Cela leur a réussi jusqu’à présent et les deux hommes continueront d’avancer leurs pions en fonction des opportunités créées ou amenées sur la table. Ils savent bien que leur génération est bien moins dense en population que la précédente. Cela va engendrer des appels d’air à l’ombre des géants.

 

Après les uti­litaires, les voitures et les véhicules de loisirs, Thomas Lesaffre et Alexis Blon­diau se verraient bien exploiter d’autres activités : les engins urbains à deux ou quatre roues et les poids lourds. "Pour nous, l’important sera de conserver cet esprit familial bienveillant. Ainsi, nous pourrons devenir des acteurs in­contournables de la mobilité dans les Hauts‑de‑France", partagent‑ils en conclusion leur vision à long terme.

 


 

Avec leurs pairs sur les bornes

 

La création de Born 4 Charging résulte du rapprochement entre les groupes Verbaere, Lesaffre et AT2I. ©Born4Charging-LinkedIn

 

 

Il y a de grands groupes avec lesquels Thomas Lesaffre et Alexis Blondiau collaborent. Par le biais du groupement des concessionnaires Volkswagen, ils font la connaissance d’Édouard Coquillat et de Jean‑Charles Verbaere. L’un vient de lancer sa marque de bornes, Wellborne.
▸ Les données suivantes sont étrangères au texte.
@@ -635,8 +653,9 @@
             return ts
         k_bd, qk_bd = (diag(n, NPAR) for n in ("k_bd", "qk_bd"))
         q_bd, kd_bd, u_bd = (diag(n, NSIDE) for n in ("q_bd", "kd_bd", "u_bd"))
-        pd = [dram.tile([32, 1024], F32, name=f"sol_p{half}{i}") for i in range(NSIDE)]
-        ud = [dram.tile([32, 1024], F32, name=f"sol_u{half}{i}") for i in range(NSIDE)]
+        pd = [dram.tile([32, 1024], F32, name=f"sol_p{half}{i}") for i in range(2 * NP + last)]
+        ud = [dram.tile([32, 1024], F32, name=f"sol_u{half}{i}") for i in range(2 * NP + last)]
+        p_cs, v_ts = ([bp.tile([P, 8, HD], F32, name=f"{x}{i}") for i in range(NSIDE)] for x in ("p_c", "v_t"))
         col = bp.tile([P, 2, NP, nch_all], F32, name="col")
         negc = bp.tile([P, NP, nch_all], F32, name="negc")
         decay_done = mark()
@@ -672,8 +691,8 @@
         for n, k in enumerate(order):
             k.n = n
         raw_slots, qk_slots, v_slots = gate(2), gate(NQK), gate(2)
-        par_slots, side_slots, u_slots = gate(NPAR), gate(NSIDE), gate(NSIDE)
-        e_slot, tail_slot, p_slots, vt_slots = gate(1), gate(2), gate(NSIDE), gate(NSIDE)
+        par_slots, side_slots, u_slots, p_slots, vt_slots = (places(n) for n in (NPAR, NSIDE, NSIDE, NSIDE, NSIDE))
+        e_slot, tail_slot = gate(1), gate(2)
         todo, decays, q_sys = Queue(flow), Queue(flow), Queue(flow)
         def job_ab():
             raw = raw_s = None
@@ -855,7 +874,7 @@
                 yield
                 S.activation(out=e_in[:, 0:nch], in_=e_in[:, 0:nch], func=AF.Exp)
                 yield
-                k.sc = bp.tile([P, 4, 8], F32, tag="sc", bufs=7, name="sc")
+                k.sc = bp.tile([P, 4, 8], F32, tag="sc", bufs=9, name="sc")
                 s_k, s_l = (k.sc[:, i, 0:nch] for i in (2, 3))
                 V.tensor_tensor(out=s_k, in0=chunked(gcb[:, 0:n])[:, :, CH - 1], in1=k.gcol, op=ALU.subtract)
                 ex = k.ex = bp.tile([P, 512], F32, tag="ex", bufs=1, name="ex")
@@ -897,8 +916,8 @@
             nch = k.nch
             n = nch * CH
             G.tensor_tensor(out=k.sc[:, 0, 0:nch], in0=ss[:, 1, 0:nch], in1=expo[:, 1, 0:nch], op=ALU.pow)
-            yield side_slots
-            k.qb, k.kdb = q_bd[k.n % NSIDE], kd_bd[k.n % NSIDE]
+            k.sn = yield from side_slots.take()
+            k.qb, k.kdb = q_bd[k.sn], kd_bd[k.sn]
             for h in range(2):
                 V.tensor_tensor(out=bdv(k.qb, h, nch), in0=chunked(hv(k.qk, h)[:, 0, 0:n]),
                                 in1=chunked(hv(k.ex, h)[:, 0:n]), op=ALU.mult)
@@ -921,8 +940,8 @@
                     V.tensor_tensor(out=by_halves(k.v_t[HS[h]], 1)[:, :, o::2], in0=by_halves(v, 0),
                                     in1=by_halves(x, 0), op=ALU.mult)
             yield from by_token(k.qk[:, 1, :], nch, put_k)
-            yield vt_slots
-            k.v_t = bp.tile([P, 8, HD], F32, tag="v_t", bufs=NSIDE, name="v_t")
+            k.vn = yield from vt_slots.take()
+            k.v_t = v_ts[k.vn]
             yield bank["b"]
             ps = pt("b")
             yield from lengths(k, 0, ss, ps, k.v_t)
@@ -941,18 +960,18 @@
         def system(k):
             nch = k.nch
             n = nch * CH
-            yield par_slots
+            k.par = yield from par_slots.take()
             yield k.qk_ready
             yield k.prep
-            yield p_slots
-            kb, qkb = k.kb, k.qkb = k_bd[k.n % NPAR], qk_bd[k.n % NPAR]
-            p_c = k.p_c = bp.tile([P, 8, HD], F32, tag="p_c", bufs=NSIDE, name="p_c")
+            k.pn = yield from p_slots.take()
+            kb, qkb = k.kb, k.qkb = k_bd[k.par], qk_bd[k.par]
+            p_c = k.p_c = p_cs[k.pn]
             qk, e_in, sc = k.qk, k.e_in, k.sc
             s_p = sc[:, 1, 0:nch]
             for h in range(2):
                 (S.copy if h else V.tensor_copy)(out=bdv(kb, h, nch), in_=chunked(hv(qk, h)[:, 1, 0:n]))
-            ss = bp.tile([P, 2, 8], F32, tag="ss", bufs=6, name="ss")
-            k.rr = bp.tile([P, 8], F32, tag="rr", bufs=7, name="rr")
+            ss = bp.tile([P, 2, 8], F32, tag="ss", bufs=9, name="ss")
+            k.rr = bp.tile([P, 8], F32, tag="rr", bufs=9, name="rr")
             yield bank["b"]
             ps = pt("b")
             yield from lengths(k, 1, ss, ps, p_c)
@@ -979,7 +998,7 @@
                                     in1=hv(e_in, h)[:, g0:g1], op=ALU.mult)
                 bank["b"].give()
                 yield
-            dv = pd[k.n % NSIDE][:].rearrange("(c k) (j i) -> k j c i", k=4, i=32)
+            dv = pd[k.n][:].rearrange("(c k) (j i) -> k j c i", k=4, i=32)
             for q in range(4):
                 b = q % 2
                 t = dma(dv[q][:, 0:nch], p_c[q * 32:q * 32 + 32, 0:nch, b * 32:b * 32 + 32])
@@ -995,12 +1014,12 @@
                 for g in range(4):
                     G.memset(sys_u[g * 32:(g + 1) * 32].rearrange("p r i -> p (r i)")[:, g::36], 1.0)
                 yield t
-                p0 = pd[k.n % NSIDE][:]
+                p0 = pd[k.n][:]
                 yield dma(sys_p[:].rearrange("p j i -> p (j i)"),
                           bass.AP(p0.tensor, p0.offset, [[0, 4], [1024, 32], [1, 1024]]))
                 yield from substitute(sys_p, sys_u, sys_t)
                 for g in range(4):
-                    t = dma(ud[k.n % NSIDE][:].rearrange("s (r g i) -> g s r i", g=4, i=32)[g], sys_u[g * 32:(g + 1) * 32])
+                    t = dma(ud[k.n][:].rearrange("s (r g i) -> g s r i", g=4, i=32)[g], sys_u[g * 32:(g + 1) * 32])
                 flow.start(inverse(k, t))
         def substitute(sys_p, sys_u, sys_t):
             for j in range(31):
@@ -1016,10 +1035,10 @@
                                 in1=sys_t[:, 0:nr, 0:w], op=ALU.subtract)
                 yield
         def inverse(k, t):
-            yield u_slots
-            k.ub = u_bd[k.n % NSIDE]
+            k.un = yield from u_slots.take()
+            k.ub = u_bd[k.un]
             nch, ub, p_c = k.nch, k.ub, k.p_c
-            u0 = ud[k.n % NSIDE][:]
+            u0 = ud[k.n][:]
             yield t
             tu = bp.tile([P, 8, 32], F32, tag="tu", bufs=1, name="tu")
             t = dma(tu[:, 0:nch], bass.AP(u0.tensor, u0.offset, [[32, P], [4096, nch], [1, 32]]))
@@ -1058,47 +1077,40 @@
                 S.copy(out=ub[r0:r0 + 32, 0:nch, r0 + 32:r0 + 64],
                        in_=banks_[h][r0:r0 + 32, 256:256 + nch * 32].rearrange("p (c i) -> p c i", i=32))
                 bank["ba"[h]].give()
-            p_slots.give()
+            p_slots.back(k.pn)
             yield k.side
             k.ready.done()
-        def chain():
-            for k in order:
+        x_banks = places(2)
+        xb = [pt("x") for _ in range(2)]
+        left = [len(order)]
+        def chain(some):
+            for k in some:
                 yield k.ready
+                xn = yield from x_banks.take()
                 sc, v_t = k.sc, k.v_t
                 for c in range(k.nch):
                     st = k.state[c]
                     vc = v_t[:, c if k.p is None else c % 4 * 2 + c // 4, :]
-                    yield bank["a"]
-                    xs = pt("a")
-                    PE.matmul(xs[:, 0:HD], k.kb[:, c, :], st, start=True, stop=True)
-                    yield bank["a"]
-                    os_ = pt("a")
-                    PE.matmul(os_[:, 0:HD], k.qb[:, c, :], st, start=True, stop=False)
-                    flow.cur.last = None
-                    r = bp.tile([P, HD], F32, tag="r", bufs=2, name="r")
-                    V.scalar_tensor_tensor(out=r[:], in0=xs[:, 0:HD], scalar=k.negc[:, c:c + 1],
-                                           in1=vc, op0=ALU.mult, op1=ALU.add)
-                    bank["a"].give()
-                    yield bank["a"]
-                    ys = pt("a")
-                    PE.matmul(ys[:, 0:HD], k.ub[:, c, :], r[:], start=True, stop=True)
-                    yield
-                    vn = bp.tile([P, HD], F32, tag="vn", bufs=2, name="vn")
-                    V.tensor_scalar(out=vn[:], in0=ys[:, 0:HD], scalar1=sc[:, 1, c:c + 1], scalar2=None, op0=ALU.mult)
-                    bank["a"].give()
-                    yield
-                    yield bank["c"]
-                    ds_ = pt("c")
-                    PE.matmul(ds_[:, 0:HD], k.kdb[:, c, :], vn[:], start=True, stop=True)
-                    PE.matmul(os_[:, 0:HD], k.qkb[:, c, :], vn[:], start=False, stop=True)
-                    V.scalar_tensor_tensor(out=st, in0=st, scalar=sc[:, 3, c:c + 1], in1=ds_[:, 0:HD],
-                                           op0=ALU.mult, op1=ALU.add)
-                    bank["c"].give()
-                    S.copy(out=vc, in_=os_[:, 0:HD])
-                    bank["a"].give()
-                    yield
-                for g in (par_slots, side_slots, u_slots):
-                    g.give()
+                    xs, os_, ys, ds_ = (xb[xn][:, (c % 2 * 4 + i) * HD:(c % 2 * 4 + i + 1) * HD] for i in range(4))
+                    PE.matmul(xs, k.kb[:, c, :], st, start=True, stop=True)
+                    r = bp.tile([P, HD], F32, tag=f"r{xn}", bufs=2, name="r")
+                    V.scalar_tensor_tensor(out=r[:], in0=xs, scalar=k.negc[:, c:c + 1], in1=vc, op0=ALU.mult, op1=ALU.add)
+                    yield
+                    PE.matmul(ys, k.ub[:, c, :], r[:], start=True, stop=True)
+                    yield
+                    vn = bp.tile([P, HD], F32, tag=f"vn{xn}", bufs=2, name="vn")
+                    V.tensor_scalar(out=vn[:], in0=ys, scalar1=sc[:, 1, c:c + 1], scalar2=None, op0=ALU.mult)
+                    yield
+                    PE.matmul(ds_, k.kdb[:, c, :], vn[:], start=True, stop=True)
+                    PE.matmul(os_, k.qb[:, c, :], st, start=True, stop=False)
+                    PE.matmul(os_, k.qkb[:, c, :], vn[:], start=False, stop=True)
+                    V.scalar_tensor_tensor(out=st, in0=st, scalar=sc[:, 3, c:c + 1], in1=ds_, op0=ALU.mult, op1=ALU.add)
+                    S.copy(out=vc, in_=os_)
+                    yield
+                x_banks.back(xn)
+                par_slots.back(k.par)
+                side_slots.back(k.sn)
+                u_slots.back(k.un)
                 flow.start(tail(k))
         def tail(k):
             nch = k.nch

L’autre rencontre les mêmes problématiques qu’eux pour équiper des clients, dans le nord de la France. Se crée alors Born for Charging, une coentreprise entre Thomas Lesaffre et Jean‑Charles Verbaere à laquelle s’associe AT2I, une société lilloise d’ingénierie civile. Ensemble, ils commercialisent et déploient les solutions de Wellborne sur leurs territoires respectifs. Après un semestre d’apprentissage, le directeur général du groupe lillois se dit prêt à accélérer.